EHR à la the 'Affordable' Care Act Is Driving Up Costs

July 18, 2011

To implement EHR nationwide, it could cost $168 billion - it boggles the mind, but where does it come from?

To implement EHR nationwide, it could cost $168 billion - it boggles the mind, but where does it come from? 

Several years ago rumors were circulating that Kaiser was going to commit $2 billion to an EHR. An article in a recent edition of the Los Angeles Times reported that the figure was $4 billion. After reading the article, sources within Kaiser confided that they thought the number was closer to $5 billion.

This comes only a few months after some Kaiser facilities reduced the number of patients that their physicians were expected to see each hour from four to three. This change would effectively require them to increase the size of their physician workforce by 33 percent to see the same number of patients annually.

Kaiser insures about 8.9 million people in 11 states and has about 14,600 physicians. In general, the cost of acquiring and operating an EHR is proportional to the size of the healthcare organization, the number of patients and the number of practitioners and ancillary staff. Kaiser's EHR cost works out to roughly $560/patient or about $340,000 per doctor. The length of time over which they intend to amortize this expense is unclear. If every practice implemented an EHR that was equivalent to Kaiser's and assuming the cost to each practice was proportional to Kaiser's expense, the total cost would be 300,000,000 (the US population) multiplied by the EHR cost per patient or $168 billion dollars. In reality, the cost to small practices can be expected to be higher because they lack Kaiser’s economies of scale.

On April 12, 2010, the Wall Street Journal reported that "the nation could face a shortage of as many as 150,000 doctors in the next 15 years." The U.S. now has approximately 353,000 primary-care doctors and an equal number of specialists. If their productivity is proportionately lowered by the use of EHR in the same way that Kaiser has been affected, the number of additional physicians that will be needed in the future is 267,300, not 150,000.

Perhaps these projections are wildly unreasonable. Perhaps, if everyone did EHR the same way, the cost to each practice might be lower. Let’s assume, for a moment, the cost was closer to Kaiser’s original estimate of $225 per patient.

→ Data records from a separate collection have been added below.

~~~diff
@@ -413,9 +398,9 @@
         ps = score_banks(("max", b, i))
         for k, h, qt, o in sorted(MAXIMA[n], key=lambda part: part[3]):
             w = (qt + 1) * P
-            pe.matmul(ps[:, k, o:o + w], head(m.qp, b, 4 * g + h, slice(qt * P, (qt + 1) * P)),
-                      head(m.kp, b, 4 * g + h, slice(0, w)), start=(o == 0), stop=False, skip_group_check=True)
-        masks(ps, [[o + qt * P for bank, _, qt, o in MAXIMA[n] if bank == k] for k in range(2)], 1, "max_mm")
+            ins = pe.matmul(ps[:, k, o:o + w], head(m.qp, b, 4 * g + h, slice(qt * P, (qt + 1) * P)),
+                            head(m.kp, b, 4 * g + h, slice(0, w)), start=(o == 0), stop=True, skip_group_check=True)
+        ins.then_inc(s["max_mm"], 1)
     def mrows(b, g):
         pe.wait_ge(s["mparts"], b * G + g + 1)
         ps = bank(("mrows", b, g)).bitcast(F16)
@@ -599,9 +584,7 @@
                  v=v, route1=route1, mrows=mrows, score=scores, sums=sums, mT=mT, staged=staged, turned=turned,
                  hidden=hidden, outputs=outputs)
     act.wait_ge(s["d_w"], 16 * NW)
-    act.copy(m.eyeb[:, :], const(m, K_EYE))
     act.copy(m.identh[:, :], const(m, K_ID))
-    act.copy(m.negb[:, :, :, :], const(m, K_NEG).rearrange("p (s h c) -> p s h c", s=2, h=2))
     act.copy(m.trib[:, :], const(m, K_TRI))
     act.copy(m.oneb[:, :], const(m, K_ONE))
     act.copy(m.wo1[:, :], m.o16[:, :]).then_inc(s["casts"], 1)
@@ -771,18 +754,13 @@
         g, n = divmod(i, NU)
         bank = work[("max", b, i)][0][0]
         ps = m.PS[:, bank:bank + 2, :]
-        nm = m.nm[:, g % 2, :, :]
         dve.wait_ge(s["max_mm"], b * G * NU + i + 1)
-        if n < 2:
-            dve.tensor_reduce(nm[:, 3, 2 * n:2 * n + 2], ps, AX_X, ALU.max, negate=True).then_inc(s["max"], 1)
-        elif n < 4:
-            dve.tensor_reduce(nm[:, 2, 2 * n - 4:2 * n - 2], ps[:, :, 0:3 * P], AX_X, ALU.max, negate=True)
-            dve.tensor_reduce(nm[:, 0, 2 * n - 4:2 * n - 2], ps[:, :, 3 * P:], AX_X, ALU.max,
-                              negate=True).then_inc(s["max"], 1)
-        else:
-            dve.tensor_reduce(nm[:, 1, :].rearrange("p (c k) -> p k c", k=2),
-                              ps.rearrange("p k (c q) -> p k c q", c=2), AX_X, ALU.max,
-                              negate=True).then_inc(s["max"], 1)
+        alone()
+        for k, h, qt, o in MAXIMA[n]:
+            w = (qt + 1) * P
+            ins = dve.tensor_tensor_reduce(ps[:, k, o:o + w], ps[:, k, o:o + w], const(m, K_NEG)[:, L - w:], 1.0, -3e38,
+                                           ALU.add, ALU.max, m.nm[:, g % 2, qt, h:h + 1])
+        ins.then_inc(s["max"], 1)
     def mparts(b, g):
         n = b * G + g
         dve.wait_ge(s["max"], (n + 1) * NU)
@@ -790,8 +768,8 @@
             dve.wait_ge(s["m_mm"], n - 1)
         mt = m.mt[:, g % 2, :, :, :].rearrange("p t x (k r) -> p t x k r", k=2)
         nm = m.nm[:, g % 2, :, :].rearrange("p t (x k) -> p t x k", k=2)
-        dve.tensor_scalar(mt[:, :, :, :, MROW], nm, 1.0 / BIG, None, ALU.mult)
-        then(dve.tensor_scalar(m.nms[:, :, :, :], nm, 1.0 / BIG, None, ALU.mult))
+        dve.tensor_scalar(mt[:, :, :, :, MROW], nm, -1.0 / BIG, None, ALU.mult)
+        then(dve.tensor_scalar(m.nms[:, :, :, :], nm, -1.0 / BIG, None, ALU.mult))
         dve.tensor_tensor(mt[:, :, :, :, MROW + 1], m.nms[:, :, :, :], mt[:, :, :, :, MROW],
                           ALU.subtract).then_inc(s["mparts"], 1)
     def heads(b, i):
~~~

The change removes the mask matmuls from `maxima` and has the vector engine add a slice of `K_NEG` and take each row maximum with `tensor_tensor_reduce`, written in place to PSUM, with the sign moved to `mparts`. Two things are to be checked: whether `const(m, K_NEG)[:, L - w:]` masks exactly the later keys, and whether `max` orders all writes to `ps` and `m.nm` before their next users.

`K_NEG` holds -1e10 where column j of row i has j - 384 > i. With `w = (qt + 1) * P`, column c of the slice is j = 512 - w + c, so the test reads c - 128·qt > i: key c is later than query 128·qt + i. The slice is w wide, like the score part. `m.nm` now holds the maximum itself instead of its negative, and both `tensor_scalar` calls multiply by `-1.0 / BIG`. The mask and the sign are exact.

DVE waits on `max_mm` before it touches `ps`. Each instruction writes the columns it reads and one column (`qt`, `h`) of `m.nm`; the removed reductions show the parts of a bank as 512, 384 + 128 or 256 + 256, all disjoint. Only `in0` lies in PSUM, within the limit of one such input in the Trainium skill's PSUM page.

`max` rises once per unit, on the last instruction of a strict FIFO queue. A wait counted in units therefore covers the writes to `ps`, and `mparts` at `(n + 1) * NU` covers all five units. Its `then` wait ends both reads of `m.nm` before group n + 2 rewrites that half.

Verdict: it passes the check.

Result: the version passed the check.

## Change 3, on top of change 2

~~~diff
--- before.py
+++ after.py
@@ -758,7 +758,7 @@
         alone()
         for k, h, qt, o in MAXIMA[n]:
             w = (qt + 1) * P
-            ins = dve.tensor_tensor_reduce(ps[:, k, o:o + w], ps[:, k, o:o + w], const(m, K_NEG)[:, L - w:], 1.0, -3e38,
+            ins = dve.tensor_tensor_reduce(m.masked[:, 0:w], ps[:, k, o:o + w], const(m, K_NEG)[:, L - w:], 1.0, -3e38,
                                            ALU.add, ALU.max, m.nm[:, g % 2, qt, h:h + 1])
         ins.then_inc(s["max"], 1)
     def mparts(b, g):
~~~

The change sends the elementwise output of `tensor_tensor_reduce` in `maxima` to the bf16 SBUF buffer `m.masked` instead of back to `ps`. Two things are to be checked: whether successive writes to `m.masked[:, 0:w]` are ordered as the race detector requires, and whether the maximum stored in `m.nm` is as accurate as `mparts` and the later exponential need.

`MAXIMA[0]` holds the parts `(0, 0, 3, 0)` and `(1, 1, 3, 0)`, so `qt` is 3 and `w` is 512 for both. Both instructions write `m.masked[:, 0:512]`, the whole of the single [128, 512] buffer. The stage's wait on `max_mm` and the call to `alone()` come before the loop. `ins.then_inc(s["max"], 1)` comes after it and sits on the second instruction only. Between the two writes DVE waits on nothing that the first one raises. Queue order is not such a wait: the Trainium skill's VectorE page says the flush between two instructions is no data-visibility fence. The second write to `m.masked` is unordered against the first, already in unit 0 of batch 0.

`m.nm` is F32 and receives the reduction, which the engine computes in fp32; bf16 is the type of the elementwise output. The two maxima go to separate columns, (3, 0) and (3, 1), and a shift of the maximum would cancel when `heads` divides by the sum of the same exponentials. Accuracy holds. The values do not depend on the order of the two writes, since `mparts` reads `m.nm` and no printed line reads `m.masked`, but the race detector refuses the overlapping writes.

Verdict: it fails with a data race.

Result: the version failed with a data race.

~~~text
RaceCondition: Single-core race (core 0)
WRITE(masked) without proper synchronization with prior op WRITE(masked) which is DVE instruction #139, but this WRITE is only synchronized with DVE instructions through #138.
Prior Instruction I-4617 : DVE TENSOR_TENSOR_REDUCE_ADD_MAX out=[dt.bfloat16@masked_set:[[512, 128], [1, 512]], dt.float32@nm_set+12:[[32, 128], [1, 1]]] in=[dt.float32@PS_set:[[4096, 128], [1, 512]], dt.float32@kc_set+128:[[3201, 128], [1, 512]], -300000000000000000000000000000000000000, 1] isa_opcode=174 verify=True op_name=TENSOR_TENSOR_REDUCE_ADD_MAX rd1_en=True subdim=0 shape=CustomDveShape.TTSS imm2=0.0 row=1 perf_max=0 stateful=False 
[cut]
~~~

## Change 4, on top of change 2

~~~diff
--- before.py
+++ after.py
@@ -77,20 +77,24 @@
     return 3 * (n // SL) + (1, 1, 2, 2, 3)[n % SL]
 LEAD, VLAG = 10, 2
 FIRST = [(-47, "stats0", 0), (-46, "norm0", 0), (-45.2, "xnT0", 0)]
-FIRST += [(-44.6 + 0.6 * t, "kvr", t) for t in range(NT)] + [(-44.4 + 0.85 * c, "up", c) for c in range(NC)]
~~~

The total cost of implementing EHR nationwide would “only” be $68 billion but that's still a big number. The question is, when facing added internal expenses of this magnitude, how can the implementation of the Federal EHR strategy conceivably lower healthcare cost?

Think I'm crazy? Modern Healthcare reported on June 28 that "Buying health insurance benefits from Kaiser Permanente could be cheaper than it is, but because of some unusually high costs, the company charges more than it should, according to Dr. Benjamin Chu, the president of Kaiser's Southern California region… In fact, Chu said Kaiser could be 15 percent to 20 percent less than its competitors absent some high cost factors. Those factors include high labor costs... "

I've raised this issue in other posts but the basis for my concern was based on theory. The government has mandated that we collectively participate in an experiment to test this theory. The results are beginning to come in and the theory seems to be faring reasonably well so far. Assuming the average physician has a panel size of 1,800, the cost of their EHR (over the same time period that Kaiser assumes) would be approximately $400,000 times the number of physicians in the practice. Balancing these costs, any potential incentive payments, the possibility of a one to two percent reimbursement penalty for not using a certified EHR and the cost of being even slightly less productive, the average practitioner could be tens of thousands ahead over the life of their practice by focusing on caring for the patients rather than by participating in the regulatory game.